Health systems are not only using telehealth to branch out – they’re using the technology and processes to improve the experience inside the hospital.
One health system making the most of its telehealth platform is Ochsner. The New Orleans-based system launched its own Digital Medicine Program last year, building off its Epic EMR platform, and has been using mHealth and telehealth for several years. It’s using iOS devices, Apple’s HealthKit platform and the Apple Watch, and has an innovation lab and accelerator (InnovationOchsner) to create new connections between technology and healthcare.
Recently the health system unveiled the “Optimal Hospital” initiative, an effort to combine and expand all of its mHealth and telehealth initiatives in the inpatient setting. Doctors are using mobile apps and devices to access patient records and other data, and nurses are using devices and apps at the bedside for everything from medication administration to making sure they have the right patient. In addition, patients are outfitted with wearable monitors that continuously track vital signs, which are automatically sent to both the EMR and the care team.

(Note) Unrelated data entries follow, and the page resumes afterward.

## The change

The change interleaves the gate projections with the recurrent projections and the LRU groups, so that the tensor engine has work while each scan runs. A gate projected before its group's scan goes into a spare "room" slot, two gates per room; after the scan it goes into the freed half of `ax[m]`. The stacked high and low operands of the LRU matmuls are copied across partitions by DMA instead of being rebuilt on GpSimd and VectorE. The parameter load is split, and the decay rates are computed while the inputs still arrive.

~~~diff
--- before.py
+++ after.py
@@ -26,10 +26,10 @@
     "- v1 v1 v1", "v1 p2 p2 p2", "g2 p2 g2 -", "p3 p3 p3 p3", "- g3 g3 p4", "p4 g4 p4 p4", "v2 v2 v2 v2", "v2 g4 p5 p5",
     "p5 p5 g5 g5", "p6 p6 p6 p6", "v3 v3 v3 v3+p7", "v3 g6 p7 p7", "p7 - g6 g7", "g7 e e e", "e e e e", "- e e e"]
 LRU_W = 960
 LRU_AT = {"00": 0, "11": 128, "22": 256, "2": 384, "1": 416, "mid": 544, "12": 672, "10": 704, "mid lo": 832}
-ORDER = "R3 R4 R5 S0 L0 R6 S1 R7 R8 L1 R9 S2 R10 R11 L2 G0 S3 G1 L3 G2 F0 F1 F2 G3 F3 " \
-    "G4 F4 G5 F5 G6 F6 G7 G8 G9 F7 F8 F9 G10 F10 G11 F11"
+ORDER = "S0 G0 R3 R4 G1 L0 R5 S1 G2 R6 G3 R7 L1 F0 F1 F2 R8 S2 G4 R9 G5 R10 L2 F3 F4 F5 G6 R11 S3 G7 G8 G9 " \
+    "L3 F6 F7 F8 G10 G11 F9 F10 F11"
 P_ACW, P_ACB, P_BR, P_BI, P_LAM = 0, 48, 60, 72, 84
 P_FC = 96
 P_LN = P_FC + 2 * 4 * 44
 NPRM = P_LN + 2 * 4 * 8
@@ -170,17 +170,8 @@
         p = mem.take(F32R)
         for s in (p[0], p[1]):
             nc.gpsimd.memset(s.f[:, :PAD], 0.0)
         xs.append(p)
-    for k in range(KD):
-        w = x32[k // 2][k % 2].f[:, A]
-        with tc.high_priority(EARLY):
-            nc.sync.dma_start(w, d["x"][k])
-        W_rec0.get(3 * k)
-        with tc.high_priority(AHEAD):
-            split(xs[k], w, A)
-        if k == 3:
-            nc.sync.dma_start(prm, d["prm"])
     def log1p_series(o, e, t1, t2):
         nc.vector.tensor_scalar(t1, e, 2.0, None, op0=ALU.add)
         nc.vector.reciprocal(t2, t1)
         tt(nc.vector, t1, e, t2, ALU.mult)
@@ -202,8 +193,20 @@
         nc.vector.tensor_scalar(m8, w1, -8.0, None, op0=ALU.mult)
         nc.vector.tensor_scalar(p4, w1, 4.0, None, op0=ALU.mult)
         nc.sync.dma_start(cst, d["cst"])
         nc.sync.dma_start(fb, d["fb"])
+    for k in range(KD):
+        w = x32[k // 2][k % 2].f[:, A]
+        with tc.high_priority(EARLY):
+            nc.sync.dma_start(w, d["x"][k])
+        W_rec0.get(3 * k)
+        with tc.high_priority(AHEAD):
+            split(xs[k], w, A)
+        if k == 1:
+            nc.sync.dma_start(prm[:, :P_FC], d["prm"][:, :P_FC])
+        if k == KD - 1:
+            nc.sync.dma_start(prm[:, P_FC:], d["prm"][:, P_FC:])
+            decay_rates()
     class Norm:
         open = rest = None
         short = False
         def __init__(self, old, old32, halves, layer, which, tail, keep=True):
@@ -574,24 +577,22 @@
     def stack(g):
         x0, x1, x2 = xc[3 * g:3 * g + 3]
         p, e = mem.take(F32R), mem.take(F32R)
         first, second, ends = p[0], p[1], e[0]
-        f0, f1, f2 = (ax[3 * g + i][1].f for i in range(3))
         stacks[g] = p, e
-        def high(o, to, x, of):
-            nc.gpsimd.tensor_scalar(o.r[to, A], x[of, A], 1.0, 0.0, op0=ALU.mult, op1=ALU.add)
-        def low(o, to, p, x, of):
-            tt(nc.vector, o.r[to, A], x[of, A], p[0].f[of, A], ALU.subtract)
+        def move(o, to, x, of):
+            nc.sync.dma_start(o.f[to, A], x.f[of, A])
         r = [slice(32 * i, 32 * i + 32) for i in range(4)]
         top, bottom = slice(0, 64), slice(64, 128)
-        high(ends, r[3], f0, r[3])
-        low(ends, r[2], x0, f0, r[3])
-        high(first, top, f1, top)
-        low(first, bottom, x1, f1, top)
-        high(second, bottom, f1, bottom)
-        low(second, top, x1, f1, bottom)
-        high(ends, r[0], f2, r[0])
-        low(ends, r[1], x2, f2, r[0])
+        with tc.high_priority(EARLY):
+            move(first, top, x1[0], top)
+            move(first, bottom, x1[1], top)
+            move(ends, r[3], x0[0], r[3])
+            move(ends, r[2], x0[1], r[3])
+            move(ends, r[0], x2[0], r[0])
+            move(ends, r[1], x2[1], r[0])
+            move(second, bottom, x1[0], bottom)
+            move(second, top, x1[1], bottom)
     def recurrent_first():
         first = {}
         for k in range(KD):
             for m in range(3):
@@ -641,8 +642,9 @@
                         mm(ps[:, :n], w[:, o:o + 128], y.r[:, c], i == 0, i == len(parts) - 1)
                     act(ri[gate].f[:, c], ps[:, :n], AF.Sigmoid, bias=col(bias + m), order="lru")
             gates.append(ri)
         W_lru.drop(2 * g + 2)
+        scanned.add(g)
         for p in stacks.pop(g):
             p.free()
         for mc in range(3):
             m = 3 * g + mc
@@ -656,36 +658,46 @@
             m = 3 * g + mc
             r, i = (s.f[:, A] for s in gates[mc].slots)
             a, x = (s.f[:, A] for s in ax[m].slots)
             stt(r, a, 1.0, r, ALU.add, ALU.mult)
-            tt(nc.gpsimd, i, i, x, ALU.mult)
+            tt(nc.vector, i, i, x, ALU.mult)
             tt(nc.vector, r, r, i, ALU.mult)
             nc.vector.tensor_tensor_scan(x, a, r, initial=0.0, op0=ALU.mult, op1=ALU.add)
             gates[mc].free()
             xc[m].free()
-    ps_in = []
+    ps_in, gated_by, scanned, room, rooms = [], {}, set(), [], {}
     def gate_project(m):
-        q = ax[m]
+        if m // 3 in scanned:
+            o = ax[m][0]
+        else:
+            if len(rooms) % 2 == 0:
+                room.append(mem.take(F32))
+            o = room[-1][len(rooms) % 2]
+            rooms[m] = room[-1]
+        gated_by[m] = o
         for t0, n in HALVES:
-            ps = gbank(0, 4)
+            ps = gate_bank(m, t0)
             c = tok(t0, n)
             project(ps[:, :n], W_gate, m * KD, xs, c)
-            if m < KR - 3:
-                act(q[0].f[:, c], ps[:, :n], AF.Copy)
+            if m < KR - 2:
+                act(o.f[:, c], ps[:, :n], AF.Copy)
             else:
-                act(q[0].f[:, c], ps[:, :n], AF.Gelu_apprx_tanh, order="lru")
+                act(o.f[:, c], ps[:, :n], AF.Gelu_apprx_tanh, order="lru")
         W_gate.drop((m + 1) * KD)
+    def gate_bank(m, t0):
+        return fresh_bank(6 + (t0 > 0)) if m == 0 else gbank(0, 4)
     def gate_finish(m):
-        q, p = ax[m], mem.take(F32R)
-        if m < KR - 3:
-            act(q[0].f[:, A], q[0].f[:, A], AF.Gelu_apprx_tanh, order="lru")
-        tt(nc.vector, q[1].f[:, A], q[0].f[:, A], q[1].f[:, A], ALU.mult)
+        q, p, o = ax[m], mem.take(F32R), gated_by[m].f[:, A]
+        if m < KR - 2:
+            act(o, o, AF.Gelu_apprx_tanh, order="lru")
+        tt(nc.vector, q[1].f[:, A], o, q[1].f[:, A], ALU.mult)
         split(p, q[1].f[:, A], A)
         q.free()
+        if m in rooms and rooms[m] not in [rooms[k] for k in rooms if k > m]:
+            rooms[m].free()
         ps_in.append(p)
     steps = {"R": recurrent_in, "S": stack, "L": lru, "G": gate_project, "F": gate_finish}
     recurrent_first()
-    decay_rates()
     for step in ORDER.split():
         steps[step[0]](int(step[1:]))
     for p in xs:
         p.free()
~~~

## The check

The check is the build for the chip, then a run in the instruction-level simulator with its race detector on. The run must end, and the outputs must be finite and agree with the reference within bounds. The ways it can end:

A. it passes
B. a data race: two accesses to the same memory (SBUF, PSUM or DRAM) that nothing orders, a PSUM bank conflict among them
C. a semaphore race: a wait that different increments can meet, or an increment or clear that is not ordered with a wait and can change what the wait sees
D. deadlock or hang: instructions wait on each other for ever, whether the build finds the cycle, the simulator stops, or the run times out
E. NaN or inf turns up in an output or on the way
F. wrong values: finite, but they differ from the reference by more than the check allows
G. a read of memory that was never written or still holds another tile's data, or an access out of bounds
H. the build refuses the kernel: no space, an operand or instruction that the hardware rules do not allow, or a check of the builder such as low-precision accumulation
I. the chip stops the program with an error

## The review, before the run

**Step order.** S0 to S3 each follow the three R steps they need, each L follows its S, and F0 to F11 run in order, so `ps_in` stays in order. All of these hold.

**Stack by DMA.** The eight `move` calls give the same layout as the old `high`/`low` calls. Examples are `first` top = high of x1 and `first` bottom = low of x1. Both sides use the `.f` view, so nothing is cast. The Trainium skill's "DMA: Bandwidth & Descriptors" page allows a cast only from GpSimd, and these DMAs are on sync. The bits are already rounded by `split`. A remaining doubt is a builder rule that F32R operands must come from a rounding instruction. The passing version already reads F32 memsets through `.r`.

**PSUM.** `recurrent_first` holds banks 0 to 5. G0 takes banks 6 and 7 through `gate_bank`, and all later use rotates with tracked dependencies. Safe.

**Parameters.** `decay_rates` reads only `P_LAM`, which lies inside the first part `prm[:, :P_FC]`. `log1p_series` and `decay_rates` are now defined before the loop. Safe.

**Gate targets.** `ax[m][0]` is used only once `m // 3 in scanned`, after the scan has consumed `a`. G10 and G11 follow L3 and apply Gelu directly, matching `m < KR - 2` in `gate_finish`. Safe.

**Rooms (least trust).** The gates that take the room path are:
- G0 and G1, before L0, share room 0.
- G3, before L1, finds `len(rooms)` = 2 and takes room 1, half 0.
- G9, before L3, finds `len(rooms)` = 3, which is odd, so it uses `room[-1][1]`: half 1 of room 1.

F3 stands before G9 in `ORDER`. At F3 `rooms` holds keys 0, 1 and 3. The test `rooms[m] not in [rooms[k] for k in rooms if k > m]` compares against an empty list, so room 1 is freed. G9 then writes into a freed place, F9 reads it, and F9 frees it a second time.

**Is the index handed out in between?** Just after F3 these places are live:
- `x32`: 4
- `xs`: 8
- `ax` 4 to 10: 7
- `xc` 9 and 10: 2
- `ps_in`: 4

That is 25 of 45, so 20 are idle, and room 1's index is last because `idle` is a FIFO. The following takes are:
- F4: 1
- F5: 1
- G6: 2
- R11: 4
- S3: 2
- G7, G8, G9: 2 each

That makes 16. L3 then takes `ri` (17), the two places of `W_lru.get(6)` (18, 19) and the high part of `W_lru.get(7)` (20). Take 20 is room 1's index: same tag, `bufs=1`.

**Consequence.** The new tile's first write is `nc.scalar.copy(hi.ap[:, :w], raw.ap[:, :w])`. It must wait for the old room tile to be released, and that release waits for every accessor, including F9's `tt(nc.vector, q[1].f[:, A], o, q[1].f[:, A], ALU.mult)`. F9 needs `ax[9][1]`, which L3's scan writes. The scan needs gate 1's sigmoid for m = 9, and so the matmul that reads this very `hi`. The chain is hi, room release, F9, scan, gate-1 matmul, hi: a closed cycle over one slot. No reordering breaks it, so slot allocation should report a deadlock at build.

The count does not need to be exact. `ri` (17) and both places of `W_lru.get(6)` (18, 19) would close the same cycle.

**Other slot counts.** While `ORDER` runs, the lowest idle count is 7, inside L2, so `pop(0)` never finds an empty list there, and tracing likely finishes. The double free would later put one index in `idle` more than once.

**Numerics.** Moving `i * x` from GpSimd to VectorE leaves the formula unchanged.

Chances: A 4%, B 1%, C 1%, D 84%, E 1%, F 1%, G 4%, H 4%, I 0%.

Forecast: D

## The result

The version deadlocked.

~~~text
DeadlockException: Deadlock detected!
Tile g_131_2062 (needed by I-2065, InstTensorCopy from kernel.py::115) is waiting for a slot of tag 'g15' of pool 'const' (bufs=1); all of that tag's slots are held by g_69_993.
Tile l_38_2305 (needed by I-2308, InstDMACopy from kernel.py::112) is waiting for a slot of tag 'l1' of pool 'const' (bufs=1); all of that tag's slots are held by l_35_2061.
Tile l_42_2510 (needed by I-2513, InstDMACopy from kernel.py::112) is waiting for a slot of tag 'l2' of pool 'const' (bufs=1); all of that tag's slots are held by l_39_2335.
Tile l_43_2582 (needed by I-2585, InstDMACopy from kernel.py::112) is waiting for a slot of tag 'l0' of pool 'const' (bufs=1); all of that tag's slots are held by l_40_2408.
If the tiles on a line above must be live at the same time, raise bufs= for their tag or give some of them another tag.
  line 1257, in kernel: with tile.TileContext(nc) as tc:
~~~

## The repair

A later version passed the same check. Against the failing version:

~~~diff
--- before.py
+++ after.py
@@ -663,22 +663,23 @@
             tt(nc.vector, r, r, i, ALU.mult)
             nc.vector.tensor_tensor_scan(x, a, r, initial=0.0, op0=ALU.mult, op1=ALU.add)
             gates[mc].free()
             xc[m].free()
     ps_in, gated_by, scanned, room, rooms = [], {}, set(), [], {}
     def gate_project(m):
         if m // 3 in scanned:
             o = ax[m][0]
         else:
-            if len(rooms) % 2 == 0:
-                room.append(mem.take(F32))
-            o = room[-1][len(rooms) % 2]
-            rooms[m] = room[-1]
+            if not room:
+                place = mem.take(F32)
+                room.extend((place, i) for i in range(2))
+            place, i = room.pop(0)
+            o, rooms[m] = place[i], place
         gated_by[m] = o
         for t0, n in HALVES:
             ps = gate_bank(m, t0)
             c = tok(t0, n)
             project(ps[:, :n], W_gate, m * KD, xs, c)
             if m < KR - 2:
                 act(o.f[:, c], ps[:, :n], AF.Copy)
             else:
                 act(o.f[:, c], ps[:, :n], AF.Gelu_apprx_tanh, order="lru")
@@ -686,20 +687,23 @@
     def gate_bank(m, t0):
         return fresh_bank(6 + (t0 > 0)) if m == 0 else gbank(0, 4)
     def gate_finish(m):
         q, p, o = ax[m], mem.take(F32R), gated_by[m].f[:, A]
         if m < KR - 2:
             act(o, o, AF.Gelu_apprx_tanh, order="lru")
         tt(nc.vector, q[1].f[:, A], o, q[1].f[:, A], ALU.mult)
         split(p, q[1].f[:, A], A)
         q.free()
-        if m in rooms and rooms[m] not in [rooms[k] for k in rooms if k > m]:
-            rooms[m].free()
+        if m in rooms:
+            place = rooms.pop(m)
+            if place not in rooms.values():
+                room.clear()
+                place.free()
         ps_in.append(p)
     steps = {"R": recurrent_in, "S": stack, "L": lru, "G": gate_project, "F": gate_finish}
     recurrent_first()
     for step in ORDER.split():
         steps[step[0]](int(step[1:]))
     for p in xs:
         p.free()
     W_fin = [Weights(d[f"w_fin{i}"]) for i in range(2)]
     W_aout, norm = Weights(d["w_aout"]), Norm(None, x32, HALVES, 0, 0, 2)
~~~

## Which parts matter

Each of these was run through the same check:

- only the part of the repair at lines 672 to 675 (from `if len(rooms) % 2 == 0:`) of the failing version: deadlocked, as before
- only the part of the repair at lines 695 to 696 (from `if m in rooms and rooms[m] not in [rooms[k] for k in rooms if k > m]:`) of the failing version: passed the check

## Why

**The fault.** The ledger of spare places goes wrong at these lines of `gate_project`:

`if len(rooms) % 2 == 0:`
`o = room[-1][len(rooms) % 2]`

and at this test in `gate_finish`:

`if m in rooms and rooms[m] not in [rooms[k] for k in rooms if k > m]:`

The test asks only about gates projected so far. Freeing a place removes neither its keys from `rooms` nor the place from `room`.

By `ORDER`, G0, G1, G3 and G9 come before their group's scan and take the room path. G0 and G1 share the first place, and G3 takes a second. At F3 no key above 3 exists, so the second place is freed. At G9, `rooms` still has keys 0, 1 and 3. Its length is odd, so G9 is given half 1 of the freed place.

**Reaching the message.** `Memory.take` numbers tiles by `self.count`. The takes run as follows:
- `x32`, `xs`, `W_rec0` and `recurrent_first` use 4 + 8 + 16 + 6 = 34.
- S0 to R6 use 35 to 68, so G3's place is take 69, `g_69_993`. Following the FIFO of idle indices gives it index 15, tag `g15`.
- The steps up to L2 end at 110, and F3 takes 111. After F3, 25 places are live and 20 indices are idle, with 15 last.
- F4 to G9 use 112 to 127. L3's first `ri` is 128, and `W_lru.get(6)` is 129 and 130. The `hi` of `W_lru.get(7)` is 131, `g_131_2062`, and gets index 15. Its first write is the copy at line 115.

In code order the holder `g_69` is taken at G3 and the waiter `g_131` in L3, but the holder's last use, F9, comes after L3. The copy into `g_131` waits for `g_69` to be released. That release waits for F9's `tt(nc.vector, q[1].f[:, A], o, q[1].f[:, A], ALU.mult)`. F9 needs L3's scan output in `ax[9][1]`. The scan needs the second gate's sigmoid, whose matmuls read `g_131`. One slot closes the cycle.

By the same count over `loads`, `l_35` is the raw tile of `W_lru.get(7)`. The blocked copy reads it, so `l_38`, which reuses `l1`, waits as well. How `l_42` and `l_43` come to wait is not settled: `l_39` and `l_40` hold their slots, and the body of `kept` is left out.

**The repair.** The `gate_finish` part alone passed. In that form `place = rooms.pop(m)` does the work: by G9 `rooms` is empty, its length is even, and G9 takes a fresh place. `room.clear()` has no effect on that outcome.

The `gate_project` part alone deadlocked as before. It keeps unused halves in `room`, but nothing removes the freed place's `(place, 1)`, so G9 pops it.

“We’ve seen higher levels of patient satisfaction using iOS devices over the more traditional methods of care and, overall, the patients are more engaged in their healthcare decisions,” Richard Milani, MD, the health system’s clinical transformation officer and chief medical officer of InnovationOchsner, said in a press release. “These are important factors which have a crucial effect on health outcomes in helping patients live more fulfilling lives.”
“Our goal is to empower our patients so that they are more informed and fundamentally involved in their own healthcare, whether it is through the inpatient or outpatient experience,” he added. “Optimal Hospital is designed to optimize processes, patient assessment and outcome predication while also improving safety, quality and the overall patient experience.”